I appreciate how you put this subject. Your videos give me better explanations for Linear Algebra and Calculus 3. Thank you so much!
haydeeholliday
DR Pavel. You remark that geometric diagrams are not a demostration of vectorial addition properties, and I agree, but if you would like to have a formal demostration, where can I find them? . All books use the paralelogram rule and no one use a formal demostration. Thanks in advance
gguevaramu
02:35 Sir, what do you mean by formal proof ? Is there any other proof? If yes, please tell where I could get it.
kaminipandey
why the definition is like that for the length? I get the direction of the result of addition but the definition for its length isn't clear. despite the fact it will be clear in an argument includes components.
abdulrahmanmahmoudanter
The "Bourbaki" definition of a vector is that it's an element of a vector space. We can draw arrows in the plane or in space, and impose rules on how they combine, but it's not clear how to characterize these "geometric entities" other than saying that they live in a vector space. Having been brought up in this "Bourbaki" tradition, where a rigorous definition of an object is given by a set with a structure imposed on it, it's very difficult to read older works, like Cartan's Geometry of Riemannian Spaces, in that he doesn't define a structure (worse, he doesn't even define what a vector is!) before introducing an object, and distinguishes between a vector v, and the Cartesian triple that represents it after an imposition of Cartesian coordinates. It's almost as if he thought of vectors as "actual objects living in space". How to reconcile these two views?
maxisjaisi
You make maths seem interesting, thank you. Im in last year of maths and i was feeling a bit discouraged but not anymore thanks to you :)
darkdevil
Glad to see you're still doing this, and have almost 25k subscribers. Awesome. Recommending this to my MVC professor tomorrow.
chrstfer
thanks for all the efforts .I heard some people talking about attached or sticked vectors (don't have the freedom to move their application or first point) and free vectors. please have you got some more information, thanks again...
SkanderTALEBHACINE
(6:43) It does convince me since there is no stretching or rotation going on while you parallel transport a vectors in an Euclidean space, i.e. the sum will always become the greatest "hypotenuse" in the projected parallelepiped (i.e. all possible tip-to-toe configurations), therefore *a+b+c* must always be associative (in Euclidean space). It also follows from this that the order in how you add them does not affect the end result, i.e. *a+b+c* = *c+b+a* etc. Which is another way to say that vectors -always- _commute_ under addition.

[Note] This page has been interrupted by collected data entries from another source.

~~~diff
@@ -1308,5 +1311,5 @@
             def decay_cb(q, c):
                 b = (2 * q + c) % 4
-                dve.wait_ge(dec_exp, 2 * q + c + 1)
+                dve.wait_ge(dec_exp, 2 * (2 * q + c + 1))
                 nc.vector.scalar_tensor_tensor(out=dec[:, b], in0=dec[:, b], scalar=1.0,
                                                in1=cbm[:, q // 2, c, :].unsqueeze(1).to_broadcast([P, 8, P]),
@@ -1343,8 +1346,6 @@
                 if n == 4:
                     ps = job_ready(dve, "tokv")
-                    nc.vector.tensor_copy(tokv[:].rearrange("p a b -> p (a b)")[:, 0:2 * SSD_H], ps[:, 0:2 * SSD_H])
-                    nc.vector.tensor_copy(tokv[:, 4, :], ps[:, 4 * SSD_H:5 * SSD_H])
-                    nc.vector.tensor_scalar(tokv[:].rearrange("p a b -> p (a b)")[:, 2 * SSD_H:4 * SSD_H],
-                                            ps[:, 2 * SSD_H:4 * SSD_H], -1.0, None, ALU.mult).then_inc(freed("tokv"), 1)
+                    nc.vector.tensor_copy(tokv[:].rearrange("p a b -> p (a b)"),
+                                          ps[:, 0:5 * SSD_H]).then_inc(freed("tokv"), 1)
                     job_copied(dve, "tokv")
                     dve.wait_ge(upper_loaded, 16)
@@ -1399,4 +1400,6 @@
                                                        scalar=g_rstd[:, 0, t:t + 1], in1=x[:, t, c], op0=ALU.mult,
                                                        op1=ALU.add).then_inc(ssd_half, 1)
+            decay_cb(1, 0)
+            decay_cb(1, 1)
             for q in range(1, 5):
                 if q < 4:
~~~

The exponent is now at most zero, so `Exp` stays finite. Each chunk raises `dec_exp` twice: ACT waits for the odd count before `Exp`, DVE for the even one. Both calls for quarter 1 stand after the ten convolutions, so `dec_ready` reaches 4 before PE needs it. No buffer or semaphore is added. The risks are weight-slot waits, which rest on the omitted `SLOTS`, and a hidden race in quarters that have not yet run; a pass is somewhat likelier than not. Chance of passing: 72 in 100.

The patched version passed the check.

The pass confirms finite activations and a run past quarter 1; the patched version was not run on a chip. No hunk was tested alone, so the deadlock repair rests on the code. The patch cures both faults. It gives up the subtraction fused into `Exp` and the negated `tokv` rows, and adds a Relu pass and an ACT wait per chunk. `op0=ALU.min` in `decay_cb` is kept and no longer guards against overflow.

A note about multiplying a vector with a number (scalar): in the physical interpretation, multiplying with a a scalar does not change the vector to another object. It just change the characteristic, i.e. magnitude, of the object. One can think about the scalar as "energy" transferred to, or removed from, the object, and as such we also realize that energy does not have any intrinsic dimension but its manifestation depends on the object itself, i.e. pressure, momentum, stress, etc.